Researchers from the universities of Sussex and Bristol have developed a new material that bends, shapes and focuses sound waves that pass through it.

The so-called "super-material" is the latest addition to metamaterials—a new class of finely-engineered surfaces that can be used to manipulate our physical reality. These materials have already shown remarkable results with light manipulation, allowing scientists to create a real-life version of an invisibility cloak that captures lightwaves, for example.

This time, the Sussex and Bristol team have shown that metamaterials also work with sound waves, which could transform medical imaging and personal audio.

“Our metamaterial bricks can be 3D printed and then assembled together to form any sound field you can imagine. We also showed how this can be achieved with only a small number of different bricks. You can think of a box of our metamaterial bricks as a do-it-yourself acoustics kit," said Dr. Gianluca Memoli, from the Interact Lab at the University of Sussex who led the study."

Finely shaped sound fields are used in medical imaging and therapy as well as in a wide range of consumer products such as audio spotlights and ultrasonic haptics. The research, published in Nature Communications, shows a simple and cheap way of creating these shaped sound waves using acoustic metamaterials.

The collaborative research team assembled a metamaterial layer out of lots of small bricks that each coil up space. The space coiling bricks act to slow down the sound meaning that incoming sound waves can be transformed into any required sound field.

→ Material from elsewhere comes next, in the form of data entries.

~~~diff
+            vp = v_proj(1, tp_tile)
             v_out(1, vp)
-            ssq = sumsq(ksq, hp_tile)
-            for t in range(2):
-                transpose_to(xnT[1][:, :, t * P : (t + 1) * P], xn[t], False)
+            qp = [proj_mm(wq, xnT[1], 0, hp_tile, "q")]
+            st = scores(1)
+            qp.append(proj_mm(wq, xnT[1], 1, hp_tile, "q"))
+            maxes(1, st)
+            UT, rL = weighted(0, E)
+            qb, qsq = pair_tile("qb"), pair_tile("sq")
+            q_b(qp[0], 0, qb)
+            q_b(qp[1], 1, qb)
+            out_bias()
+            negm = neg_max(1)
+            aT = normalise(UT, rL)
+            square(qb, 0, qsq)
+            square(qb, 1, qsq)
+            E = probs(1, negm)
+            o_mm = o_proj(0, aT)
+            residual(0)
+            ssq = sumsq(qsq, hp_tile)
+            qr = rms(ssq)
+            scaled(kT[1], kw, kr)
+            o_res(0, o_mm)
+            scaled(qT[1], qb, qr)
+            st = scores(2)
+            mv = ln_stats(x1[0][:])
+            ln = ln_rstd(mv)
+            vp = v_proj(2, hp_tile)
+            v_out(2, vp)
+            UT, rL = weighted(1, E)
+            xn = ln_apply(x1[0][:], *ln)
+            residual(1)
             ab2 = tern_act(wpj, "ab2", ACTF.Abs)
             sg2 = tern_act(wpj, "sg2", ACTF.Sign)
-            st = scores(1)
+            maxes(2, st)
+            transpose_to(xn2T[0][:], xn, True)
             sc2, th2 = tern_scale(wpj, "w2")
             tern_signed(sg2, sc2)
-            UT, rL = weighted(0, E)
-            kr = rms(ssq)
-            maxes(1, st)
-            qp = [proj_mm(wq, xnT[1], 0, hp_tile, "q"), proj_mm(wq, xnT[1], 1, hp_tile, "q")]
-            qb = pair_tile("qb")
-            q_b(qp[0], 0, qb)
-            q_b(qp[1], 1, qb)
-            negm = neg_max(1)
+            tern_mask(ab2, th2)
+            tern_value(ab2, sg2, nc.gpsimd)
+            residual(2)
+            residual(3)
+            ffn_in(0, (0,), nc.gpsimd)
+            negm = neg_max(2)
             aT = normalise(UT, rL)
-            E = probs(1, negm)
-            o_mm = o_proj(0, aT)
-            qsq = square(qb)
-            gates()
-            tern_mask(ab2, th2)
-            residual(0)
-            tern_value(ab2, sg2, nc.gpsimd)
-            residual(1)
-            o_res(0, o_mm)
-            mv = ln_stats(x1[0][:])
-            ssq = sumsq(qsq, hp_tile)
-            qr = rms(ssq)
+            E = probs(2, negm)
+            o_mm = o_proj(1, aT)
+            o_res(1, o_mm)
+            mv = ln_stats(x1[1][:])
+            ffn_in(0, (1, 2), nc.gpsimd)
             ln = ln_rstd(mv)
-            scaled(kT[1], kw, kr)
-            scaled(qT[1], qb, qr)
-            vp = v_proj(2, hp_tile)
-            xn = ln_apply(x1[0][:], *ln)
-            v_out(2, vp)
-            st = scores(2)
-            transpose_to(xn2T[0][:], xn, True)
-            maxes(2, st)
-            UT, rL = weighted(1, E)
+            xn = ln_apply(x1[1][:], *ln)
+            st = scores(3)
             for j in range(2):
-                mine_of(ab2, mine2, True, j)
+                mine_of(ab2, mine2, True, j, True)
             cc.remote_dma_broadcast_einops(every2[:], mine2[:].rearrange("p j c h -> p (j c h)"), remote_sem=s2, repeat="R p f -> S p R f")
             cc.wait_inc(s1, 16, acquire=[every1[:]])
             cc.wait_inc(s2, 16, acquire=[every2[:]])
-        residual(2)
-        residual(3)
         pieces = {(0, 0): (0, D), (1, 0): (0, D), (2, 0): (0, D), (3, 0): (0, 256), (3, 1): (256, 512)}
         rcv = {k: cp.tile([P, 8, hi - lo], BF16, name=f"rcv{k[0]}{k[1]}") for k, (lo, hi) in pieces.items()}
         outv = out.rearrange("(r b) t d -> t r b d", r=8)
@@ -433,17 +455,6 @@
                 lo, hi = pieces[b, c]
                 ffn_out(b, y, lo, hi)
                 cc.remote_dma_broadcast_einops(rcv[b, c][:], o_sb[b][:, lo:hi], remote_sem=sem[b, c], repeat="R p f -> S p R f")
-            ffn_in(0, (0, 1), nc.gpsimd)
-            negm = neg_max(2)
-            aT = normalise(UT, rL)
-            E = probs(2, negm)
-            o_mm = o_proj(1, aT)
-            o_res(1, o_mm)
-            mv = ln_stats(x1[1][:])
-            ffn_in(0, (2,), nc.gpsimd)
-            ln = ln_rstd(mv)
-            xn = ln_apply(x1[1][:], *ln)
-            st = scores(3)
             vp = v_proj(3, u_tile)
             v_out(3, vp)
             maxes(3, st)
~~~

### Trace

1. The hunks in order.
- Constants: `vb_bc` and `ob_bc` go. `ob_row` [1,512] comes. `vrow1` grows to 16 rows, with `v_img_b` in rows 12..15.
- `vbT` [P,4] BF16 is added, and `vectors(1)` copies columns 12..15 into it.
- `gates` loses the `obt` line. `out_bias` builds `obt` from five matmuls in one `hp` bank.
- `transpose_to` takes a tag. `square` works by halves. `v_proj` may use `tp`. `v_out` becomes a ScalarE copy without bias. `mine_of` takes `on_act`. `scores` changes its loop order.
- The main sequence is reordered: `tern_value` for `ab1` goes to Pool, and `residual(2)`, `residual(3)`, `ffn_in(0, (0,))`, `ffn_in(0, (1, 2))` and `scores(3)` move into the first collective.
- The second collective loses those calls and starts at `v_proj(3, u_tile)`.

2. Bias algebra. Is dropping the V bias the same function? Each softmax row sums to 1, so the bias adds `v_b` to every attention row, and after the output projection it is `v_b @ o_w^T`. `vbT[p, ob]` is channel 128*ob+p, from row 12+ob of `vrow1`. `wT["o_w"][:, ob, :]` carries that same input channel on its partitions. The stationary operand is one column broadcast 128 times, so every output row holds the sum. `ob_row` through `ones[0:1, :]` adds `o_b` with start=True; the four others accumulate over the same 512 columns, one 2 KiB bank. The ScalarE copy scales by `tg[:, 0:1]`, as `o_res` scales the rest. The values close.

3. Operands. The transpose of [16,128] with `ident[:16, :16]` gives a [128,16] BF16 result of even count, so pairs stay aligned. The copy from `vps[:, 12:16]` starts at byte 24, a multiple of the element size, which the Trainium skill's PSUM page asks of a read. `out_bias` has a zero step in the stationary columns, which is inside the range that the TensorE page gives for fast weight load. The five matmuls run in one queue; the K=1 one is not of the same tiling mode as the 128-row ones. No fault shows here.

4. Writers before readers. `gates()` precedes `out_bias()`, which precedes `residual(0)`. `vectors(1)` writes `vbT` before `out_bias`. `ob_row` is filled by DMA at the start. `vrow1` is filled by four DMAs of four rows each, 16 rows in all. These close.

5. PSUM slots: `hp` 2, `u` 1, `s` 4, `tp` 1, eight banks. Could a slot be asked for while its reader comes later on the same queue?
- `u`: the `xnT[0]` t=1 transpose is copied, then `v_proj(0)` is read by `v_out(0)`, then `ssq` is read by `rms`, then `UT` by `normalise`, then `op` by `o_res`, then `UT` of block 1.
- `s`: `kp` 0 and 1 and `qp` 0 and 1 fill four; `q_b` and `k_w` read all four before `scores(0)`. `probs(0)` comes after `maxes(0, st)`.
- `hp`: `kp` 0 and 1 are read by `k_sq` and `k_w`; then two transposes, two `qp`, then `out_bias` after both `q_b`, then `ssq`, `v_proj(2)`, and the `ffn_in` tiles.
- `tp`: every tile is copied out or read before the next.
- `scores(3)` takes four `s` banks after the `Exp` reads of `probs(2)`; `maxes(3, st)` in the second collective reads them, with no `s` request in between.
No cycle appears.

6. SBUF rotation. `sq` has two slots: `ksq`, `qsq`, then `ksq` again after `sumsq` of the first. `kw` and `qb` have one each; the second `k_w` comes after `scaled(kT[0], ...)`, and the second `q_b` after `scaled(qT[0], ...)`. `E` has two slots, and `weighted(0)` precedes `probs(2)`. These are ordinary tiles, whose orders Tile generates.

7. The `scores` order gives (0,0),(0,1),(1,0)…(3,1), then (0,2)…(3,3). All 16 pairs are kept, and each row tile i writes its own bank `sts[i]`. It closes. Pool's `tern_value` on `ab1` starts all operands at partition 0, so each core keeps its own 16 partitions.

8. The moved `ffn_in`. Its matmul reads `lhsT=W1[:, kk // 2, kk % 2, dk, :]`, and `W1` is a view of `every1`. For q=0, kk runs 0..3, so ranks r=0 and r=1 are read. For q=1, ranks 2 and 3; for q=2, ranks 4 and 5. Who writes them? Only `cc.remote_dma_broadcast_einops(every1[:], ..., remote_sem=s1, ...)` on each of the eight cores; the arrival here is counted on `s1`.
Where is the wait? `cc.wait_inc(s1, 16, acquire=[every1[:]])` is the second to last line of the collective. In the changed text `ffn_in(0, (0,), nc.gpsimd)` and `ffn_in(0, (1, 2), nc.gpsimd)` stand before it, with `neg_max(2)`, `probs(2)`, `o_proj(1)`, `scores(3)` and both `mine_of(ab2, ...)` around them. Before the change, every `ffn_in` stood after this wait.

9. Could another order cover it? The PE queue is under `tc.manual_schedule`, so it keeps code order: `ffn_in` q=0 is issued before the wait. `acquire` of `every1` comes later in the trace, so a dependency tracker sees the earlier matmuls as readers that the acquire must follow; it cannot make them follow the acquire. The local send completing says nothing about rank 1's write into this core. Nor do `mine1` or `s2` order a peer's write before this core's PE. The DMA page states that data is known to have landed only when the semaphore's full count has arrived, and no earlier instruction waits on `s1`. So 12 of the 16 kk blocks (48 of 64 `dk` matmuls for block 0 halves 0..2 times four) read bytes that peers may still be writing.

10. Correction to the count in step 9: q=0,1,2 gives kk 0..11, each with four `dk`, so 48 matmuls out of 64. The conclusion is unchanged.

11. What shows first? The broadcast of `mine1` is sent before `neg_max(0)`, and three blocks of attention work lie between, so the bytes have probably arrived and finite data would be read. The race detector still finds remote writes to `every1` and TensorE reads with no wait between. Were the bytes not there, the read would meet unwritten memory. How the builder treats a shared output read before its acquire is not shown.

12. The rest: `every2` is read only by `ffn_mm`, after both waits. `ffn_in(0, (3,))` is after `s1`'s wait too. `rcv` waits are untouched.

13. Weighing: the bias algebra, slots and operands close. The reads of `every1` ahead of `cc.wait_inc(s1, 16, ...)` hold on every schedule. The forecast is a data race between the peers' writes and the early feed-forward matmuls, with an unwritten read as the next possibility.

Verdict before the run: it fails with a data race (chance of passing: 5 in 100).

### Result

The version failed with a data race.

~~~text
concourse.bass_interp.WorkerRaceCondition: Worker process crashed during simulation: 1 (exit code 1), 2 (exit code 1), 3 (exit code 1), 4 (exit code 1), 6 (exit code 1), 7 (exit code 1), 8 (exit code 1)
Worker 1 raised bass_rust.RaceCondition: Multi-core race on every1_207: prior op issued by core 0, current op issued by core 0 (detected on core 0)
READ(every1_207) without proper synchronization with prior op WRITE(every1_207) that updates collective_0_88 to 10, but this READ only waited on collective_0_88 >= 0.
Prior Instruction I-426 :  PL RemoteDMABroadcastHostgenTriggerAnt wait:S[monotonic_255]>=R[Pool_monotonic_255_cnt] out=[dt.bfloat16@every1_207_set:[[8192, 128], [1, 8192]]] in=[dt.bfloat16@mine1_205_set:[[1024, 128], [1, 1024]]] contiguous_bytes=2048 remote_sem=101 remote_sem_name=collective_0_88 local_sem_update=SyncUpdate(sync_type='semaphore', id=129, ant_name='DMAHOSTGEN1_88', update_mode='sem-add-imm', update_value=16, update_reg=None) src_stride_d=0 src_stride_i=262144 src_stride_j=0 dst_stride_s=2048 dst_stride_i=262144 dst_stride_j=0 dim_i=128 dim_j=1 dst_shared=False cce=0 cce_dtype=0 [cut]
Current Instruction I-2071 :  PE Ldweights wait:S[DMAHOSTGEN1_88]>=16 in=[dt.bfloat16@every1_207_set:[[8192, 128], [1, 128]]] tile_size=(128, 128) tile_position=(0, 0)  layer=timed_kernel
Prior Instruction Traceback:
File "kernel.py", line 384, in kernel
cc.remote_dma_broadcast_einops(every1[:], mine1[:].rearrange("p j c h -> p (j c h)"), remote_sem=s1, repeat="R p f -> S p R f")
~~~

The new metamaterial layers could be used in many applications. Large versions could be used to direct or focus sound to a particular location and form an audio hotspot. Much smaller versions could be used to focus high intensity ultrasound to destroy tumours deep within the body. Here, a metamaterial layer could be tailor-made to fit the body of a patient and tuned to focus the ultrasound waves where they are needed most. In both cases the layer could be fitted to existing loudspeaker technology and be made rapidly and cheaply.

“We want to create acoustic devices that manipulate sound with the same ease and flexibility with which LCDs and projectors do to light. Our research opens the door to new acoustic devices combining diffraction, scattering and refraction, and enables the future development of fully digital spatial sound modulators, which can be controlled in real time with minimal resources," said Professor Sriram Subramanian, head of the Interact Lab at the University of Sussex.